→ **Exercise goal**
Every line that contains the word "general" should be copied from the records below.

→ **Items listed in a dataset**
★ ★ ★ ★ ★
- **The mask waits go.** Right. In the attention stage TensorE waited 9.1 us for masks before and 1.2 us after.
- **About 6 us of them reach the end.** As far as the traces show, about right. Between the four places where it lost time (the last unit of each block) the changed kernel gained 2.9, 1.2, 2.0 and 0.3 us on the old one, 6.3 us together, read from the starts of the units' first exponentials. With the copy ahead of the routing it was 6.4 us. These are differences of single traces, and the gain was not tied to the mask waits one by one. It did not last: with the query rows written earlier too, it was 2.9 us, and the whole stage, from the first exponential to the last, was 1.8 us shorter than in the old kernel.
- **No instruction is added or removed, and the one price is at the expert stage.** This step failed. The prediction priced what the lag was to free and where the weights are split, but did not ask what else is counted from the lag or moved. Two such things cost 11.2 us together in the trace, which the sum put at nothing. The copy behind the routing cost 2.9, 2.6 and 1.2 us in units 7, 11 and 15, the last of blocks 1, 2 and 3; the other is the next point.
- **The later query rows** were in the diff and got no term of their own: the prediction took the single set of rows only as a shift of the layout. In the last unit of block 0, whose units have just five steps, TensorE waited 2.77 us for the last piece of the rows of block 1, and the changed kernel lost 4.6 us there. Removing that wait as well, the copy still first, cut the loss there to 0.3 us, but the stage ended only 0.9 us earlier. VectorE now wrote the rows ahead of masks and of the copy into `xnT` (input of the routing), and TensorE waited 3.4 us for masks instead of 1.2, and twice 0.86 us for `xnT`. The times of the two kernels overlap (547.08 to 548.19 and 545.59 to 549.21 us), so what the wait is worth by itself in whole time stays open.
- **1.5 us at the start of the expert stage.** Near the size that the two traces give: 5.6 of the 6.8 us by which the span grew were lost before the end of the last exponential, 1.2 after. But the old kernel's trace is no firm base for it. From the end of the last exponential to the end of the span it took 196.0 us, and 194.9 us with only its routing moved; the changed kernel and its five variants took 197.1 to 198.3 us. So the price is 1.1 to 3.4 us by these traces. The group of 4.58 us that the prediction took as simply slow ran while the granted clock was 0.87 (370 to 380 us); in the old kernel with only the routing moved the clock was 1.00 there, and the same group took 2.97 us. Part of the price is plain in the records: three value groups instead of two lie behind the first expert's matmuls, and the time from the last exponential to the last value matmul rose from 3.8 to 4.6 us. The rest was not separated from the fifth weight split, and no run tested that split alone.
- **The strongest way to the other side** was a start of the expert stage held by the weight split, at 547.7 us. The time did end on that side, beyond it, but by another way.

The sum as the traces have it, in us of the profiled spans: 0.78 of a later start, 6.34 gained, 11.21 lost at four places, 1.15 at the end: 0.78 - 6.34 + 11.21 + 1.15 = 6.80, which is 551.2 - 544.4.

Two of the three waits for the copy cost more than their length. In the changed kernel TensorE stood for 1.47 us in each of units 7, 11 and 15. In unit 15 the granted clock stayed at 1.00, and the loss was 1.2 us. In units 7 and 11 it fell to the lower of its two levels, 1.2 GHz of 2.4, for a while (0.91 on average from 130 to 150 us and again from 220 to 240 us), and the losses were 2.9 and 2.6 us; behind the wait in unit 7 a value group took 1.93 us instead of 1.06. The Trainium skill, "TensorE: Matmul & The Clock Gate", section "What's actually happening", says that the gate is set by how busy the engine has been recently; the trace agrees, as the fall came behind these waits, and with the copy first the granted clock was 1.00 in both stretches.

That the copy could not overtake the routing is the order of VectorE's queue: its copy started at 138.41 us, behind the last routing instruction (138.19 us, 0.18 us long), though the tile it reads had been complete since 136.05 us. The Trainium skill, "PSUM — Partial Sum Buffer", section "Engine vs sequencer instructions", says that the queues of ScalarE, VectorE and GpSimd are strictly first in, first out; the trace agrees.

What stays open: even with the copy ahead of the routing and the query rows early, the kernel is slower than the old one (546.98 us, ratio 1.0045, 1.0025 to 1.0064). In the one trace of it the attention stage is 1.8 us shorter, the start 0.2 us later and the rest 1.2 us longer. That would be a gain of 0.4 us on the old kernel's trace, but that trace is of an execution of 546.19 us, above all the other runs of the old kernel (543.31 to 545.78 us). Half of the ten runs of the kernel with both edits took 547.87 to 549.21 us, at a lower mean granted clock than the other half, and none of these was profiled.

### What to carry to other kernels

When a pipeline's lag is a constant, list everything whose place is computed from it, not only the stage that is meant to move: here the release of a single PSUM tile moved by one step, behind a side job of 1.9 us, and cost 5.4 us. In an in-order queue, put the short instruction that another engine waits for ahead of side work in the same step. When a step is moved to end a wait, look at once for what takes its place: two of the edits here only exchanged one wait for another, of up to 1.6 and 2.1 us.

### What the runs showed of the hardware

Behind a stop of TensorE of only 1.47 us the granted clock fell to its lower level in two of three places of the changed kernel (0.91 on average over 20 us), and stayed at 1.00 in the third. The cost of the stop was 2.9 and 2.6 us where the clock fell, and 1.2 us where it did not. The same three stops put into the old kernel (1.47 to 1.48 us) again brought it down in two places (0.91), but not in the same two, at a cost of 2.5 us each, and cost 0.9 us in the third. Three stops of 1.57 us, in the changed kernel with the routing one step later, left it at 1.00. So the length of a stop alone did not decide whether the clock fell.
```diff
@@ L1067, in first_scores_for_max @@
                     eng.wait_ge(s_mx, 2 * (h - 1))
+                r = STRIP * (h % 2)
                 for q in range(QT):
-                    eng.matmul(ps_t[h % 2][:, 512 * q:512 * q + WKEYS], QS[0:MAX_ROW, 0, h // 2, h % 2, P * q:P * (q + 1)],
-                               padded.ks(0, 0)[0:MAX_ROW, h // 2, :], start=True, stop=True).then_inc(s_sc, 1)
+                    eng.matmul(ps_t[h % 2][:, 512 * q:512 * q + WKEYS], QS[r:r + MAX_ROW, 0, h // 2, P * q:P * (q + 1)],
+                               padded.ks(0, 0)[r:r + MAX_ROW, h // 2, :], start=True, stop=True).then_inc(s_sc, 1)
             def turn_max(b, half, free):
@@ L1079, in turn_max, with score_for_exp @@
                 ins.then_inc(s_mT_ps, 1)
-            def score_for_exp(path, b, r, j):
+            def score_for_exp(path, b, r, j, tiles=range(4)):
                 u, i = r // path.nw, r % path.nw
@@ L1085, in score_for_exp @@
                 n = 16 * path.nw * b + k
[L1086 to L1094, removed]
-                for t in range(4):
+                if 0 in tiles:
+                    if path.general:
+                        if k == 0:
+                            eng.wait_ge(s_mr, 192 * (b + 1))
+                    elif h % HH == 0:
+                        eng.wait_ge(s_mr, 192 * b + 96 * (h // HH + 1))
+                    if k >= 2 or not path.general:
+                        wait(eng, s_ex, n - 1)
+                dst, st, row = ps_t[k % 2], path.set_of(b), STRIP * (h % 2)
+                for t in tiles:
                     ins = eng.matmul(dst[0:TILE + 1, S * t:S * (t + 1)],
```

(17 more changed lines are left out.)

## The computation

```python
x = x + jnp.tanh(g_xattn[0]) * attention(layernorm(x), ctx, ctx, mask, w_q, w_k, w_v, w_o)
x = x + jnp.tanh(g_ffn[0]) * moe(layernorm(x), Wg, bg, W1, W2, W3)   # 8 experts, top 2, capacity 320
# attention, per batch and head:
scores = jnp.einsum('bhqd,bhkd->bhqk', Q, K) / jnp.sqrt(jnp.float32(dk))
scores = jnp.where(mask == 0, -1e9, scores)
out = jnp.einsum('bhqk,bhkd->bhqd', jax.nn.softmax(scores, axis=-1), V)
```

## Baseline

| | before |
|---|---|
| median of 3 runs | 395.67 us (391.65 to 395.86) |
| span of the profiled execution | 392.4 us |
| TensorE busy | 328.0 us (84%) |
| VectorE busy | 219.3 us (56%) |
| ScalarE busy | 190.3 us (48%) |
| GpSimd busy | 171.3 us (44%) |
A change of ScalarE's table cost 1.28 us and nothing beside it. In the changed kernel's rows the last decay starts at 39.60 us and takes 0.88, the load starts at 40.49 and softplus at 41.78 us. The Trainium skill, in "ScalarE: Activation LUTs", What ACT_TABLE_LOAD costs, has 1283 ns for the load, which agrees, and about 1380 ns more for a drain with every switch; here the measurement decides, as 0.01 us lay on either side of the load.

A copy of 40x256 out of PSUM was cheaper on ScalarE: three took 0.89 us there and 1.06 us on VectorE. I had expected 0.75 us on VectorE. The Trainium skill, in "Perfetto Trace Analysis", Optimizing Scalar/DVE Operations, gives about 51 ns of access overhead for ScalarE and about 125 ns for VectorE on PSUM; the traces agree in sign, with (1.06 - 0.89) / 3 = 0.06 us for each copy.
★ ★ ★ ★ ★
→ **Reply**
+                    if path.general:
+                    if k >= 2 or not path.general:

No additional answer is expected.